Young, who is listed on the New York Times website as a “contributing opinion writer,” wrote the op-ed in response to shootings in Georgia on Wednesday that killed eight people at Atlanta-area massage parlors. Six of the eight victims were Asian, prompting some to immediately speculate that the killings were a hate crime. But investigators said that the gunman, 21-year-old Robert Long, appeared to be motivated by “sexual addiction” and said that the slayings were not “racially motivated.”
“White supremacy is a virus that, like other viruses, will not die until there are no bodies left for it to infect,” Young Continued. “Which means the only way to stop it is to locate it, isolate it, extract it, and kill it. I guess a vaccine could work, too. But we’ve had 400 years to develop one, so I won’t hold my breath.”
Young argued that “a line can and should be drawn from the actions of the white supremacist” in Georgia “to the relentless anti-Asian rhetoric pollinating national discourse over the past year,” which he blamed on former President Donald Trump, who he claimed, “Can and should be blamed for this and the sudden increase of racist violence against Asian Americans.”
“It extends back 400 years and has tentacles clawing everywhere white supremacy exists here, in America, which is everywhere,” Young said, citing the 2018 Tree of Life synagogue and the 2015 Emanuel African Methodist Episcopal Church shootings.

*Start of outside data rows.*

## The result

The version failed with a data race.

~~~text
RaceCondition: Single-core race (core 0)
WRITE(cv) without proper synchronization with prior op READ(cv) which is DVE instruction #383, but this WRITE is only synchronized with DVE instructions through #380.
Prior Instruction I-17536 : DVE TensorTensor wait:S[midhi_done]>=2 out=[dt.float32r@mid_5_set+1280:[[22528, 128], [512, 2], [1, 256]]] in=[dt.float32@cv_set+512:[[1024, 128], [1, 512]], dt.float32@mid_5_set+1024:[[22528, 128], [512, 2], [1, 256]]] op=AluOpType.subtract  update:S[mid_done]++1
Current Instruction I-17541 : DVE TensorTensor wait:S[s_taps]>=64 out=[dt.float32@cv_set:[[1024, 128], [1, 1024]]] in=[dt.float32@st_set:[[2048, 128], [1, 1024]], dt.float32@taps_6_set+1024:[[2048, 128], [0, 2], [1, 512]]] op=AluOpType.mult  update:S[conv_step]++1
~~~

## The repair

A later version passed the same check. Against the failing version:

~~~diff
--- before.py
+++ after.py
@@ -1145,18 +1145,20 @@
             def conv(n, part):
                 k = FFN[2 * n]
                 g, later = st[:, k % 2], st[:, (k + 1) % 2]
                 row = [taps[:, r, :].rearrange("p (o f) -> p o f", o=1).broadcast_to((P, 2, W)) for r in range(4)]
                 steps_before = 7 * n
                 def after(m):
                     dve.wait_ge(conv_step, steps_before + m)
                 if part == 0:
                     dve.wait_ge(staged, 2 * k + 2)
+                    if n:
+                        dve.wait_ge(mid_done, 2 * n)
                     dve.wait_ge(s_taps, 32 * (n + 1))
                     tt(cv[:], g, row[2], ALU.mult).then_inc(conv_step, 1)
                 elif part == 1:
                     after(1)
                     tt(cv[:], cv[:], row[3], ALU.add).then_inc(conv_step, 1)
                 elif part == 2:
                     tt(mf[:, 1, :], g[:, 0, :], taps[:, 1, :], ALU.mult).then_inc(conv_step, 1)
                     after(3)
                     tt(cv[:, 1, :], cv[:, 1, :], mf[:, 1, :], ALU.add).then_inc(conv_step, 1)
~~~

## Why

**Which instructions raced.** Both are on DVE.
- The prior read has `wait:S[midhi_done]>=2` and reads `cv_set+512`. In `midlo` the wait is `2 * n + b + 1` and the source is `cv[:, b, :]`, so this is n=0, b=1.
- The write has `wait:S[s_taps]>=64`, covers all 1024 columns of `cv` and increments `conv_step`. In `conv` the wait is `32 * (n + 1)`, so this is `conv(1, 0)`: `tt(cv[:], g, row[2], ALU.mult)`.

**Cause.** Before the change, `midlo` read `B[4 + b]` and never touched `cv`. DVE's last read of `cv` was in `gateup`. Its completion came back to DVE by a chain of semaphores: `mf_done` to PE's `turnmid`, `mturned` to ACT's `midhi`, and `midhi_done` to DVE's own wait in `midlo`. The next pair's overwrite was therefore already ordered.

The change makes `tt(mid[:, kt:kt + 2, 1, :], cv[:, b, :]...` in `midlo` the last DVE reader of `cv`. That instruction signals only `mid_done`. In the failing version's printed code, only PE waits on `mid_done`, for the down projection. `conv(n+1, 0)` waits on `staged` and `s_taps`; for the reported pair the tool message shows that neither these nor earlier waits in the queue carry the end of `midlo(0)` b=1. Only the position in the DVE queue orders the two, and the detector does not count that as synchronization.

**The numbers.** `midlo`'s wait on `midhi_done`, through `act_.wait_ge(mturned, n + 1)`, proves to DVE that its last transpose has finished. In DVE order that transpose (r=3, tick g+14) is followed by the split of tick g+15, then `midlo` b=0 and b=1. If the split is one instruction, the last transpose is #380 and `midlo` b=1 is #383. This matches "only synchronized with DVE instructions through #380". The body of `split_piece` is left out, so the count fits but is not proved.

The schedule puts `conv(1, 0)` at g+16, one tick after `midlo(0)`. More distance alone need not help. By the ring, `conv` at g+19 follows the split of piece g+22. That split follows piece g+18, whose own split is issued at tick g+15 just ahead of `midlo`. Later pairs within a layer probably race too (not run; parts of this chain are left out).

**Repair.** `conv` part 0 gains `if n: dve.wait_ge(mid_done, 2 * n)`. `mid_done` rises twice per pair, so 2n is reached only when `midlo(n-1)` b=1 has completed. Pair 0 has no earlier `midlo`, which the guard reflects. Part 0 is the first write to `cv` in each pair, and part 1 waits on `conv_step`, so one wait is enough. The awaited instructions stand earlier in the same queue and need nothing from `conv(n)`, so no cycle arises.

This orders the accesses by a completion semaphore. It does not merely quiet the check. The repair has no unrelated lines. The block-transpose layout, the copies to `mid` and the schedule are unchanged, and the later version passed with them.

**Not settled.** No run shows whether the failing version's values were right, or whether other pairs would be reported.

Young also pointed to what he argued are examples of everyday racism.
“But also to gentrification, to red-lining, to racial profiling, to gerrymandering, to voter oppression, to mass incarceration, to the war on drugs, to the subprime mortgage crisis, to the vast disparities in both COVID deaths and who receives COVID vaccinations, to how the men and women who stormed the Capitol just went home and had dinner with their families afterward,” Young said.
In 2018, the New York Times editorial board hired Sarah Jeong, despite her history of anti-white tweets, saying she was justified because she was responding to “online harassment” when she wrote “Dumbass f—ing white people marking up the internet with their opinions like dogs pissing on fire hydrants” and, “Are white people genetically predisposed to burn faster in the sun, thus logically being only fit to live underground like groveling goblins.”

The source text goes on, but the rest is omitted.